A: Yes, I am one of four founders of the Foundation. Actually, the four of us, we are all women who share the same commitment—two Karen ladies, another Kachin lady and I started it with US$20,000 in funding. We supported the development of agriculture, health care, education and hygiene development. Now the Foundation has expanded through multi-ethnic collaboration, with ethnic Mon and Shan representatives. My current successor is a Shan man, Dr. Sai Sam Kham. He took the leadership role in September 2011.

Q: Do you have any plans for how you’ll use your cash prize?

A:  In keeping with my commitment to work for sustainable peace and a development process that spreads evenly across the country, I pledge to use the prize money for projects that will protect and preserve the Myitsone area in northern Myanmar and that will provide sustainable livelihood opportunities for communities there. We provided agricultural and breeding support as well as forestry preservation assistance before the residents were relocated to new villages. Today the area is under threat from a dam project [currently postponed], which poses grave dangers to its delicate ecosystem, its cultural and religious heritage sites and its communities, displaced and deprived of land and livelihood.

Q: What was the driving force behind your decision to get involved in social development?

A: I was a stay-at-home mom in Myitkyina [the state capital of Kachin State] before getting involved in the field. Many people impressed me—those who were dedicated to our country and weren’t taking advantage of it for their own sakes. I was working with them, including ethnic leaders, and they inspired me. My first role model was the late Maran Brang Seng, who was chairman of the Kachin Independence Organization (KIO). He encouraged me to become involved in work to improve the situation of destitute Kachin communities along the borderlands of northern Myanmar. Today, I thank him and the KIO leadership for directing me on this path. I would also like to offer my sincere thanks to the government of Myanmar, for opening the door for me to openly and freely initiate programs that would assist conflict-affected communities after the 1994 ceasefire agreements. The active young people in the communities are also a force that keeps me working in the field.

Q: There are many young philanthropists in Burma. What advice would you give to those who are working with civil society groups?

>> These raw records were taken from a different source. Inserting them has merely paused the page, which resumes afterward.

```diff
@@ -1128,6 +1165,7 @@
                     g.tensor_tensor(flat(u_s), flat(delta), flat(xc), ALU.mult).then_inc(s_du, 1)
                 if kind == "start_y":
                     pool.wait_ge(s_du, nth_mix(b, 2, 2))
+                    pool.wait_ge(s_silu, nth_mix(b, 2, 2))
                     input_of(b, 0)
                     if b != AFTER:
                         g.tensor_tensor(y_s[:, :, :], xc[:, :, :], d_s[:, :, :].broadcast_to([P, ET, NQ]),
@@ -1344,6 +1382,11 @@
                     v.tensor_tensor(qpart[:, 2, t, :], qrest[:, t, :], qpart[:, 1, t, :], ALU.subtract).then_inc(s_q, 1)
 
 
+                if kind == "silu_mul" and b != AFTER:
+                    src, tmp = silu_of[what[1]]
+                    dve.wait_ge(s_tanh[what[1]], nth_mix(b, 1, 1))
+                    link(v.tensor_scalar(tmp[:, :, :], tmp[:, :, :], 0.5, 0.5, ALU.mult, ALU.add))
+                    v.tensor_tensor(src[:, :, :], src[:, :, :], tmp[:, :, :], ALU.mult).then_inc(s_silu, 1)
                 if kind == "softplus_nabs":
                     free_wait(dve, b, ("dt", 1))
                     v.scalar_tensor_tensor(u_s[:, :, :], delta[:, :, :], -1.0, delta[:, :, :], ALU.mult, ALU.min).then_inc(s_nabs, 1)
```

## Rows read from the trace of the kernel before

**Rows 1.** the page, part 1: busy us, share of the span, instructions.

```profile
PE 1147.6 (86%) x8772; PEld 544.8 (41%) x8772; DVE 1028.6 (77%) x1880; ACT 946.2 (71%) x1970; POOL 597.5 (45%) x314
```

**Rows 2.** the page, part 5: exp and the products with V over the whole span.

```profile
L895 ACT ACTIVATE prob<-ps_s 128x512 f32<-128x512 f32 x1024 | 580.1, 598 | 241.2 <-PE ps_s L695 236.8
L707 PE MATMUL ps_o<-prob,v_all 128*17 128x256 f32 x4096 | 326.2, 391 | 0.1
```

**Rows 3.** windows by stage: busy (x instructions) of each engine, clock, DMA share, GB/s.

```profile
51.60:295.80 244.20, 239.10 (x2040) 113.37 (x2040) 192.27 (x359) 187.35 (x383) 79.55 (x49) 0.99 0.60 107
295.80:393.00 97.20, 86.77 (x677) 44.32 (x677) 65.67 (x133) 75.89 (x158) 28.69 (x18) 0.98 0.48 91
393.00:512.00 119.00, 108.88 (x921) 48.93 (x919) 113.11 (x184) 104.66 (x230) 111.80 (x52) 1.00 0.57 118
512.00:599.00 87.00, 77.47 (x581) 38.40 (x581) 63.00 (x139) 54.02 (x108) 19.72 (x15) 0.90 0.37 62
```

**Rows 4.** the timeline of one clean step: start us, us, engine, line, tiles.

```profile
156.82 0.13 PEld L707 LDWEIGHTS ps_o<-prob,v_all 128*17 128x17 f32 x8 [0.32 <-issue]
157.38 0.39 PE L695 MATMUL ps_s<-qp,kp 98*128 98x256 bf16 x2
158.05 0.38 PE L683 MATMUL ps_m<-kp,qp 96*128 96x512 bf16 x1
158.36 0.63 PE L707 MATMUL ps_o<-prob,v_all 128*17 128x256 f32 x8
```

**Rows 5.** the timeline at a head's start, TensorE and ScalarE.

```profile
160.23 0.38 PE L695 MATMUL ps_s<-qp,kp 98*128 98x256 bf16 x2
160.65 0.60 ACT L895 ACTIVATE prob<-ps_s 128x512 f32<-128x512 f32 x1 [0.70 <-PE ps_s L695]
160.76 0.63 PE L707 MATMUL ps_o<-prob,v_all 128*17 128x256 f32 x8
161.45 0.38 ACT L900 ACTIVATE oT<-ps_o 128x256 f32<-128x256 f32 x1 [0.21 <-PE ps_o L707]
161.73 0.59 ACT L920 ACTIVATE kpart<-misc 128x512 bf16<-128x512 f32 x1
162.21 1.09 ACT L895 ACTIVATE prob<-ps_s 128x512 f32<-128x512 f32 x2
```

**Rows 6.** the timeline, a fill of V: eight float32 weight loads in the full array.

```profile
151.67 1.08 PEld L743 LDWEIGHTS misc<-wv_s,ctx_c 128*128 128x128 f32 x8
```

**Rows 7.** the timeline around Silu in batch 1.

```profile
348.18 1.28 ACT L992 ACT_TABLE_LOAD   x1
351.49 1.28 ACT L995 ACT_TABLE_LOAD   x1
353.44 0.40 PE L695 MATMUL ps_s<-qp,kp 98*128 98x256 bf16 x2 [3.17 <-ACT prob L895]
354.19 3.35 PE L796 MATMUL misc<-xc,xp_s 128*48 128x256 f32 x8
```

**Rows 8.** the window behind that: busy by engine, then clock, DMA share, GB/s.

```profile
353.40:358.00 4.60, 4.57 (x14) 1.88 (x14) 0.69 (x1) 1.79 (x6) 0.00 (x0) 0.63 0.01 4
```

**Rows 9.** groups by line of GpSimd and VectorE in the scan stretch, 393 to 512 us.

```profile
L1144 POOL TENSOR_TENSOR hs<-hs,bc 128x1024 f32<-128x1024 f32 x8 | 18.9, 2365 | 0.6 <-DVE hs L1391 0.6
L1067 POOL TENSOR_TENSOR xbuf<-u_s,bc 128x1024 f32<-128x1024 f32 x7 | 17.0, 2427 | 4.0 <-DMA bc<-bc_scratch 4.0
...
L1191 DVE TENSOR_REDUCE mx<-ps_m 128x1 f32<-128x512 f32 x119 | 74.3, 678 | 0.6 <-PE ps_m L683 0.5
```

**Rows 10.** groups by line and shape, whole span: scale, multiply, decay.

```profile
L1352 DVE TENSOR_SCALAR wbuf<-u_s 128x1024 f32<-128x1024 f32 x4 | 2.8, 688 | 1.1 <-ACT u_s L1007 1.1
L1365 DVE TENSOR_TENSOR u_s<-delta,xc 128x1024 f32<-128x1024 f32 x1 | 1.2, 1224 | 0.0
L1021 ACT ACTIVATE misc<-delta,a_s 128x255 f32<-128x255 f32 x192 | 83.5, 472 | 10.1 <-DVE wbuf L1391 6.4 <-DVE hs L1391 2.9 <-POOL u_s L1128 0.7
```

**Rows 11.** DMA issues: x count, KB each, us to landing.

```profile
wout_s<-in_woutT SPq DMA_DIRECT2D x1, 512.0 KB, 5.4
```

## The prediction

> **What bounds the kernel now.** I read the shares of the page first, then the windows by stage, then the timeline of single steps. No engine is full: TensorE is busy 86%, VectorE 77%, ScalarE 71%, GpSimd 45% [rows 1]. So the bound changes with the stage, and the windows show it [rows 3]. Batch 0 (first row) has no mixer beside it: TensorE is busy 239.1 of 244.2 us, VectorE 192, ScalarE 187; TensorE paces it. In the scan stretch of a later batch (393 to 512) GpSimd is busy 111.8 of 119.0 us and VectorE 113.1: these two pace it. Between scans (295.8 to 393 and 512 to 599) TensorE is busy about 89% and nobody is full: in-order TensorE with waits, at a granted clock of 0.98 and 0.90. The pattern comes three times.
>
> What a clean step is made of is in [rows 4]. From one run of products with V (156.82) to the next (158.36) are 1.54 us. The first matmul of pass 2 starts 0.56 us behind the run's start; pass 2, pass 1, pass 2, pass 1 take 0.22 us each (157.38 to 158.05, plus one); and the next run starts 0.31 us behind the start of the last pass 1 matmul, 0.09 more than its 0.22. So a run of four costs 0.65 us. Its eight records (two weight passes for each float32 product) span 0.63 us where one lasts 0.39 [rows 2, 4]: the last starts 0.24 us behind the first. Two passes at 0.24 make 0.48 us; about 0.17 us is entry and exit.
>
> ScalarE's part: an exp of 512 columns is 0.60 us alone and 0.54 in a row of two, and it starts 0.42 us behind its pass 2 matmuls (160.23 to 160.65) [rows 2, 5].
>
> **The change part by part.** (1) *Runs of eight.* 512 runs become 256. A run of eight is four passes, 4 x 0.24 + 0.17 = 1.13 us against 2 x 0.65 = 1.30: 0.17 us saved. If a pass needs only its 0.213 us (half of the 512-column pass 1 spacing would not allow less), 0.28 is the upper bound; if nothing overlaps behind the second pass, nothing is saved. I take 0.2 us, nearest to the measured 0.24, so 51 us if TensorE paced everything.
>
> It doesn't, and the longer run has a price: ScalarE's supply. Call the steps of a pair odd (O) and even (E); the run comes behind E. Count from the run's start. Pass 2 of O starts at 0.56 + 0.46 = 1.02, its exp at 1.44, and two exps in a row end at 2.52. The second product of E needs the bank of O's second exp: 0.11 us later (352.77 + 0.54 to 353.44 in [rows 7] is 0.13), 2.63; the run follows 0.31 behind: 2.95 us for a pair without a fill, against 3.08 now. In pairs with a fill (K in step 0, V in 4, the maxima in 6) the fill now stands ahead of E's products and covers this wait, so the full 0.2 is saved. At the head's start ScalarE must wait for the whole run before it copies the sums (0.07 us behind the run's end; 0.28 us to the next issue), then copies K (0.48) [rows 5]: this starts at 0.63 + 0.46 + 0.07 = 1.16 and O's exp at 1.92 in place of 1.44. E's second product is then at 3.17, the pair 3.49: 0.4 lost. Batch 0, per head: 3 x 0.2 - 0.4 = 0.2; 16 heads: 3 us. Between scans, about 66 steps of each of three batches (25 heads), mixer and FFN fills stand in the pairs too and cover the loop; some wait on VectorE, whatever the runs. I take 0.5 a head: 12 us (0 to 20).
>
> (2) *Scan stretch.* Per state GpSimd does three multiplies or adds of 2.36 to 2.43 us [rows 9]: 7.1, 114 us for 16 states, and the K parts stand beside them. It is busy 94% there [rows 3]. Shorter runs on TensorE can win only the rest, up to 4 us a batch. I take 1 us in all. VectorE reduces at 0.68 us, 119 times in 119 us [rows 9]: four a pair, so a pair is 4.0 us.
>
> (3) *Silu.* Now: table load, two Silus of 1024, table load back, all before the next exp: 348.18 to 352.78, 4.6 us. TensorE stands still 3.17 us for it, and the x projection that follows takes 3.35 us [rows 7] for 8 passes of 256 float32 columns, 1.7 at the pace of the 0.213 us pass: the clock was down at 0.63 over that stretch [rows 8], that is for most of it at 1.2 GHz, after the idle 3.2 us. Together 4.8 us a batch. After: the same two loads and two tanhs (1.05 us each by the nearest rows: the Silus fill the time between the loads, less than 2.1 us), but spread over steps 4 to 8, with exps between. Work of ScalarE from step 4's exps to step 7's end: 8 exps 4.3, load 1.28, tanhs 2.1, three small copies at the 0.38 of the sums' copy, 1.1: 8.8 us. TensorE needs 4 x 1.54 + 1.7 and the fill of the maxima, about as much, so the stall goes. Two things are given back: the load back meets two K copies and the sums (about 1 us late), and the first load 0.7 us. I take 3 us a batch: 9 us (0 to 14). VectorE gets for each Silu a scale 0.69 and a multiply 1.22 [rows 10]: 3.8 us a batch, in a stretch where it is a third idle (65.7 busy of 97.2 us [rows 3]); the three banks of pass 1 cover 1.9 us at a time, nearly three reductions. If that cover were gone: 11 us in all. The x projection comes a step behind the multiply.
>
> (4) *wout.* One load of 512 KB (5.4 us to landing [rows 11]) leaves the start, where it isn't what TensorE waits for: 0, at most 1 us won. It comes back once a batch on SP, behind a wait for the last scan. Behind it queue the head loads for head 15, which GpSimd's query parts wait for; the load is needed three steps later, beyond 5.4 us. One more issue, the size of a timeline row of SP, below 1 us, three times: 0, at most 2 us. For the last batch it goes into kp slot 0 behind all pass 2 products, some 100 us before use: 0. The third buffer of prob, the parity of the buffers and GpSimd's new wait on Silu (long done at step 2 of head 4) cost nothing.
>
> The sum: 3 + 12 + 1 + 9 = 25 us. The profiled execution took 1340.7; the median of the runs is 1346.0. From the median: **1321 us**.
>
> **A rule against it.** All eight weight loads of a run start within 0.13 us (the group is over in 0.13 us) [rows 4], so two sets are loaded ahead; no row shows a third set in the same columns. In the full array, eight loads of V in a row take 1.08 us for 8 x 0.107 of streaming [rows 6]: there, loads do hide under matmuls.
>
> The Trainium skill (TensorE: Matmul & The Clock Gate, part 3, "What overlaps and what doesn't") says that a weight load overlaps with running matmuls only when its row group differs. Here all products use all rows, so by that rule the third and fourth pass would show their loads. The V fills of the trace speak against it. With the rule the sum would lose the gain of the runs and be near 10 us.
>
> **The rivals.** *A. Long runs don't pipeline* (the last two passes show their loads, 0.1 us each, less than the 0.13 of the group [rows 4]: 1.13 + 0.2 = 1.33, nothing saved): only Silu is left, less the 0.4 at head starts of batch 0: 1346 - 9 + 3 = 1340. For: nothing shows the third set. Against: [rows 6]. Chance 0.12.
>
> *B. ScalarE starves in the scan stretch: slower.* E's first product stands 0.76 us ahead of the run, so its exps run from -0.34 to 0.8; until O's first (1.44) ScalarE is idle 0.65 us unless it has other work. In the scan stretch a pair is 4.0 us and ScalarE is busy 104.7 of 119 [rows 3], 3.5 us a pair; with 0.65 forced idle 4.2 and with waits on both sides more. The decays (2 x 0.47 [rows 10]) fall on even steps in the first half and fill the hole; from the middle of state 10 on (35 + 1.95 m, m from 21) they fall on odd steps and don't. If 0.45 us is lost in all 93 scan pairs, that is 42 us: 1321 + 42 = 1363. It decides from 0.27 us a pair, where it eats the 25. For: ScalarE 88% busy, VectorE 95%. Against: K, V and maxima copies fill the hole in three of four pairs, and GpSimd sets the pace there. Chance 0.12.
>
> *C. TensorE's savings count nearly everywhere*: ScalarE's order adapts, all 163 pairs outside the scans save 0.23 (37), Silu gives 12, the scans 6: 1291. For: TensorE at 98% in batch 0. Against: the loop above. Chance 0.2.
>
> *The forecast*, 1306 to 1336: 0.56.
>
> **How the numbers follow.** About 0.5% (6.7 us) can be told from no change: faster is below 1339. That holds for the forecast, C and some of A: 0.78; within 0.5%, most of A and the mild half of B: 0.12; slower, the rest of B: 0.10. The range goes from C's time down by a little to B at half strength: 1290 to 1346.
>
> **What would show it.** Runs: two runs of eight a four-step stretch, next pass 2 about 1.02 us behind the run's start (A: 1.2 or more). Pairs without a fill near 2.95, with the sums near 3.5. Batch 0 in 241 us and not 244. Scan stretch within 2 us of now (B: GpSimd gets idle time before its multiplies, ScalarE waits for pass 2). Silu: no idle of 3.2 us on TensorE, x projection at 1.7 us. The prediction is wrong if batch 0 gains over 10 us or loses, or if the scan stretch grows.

A: I want to encourage other women as well as the youth to try hard on their tasks, whether they perform philanthropic work individually or with a group. The power of civil society groups is significant in moving toward change in our country. The recognition of the RMAF [the Ramon Magsaysay Award Foundation]to a Myanmar citizen shows that civil society groups in Burma are capable of change. This is an honor for all of us.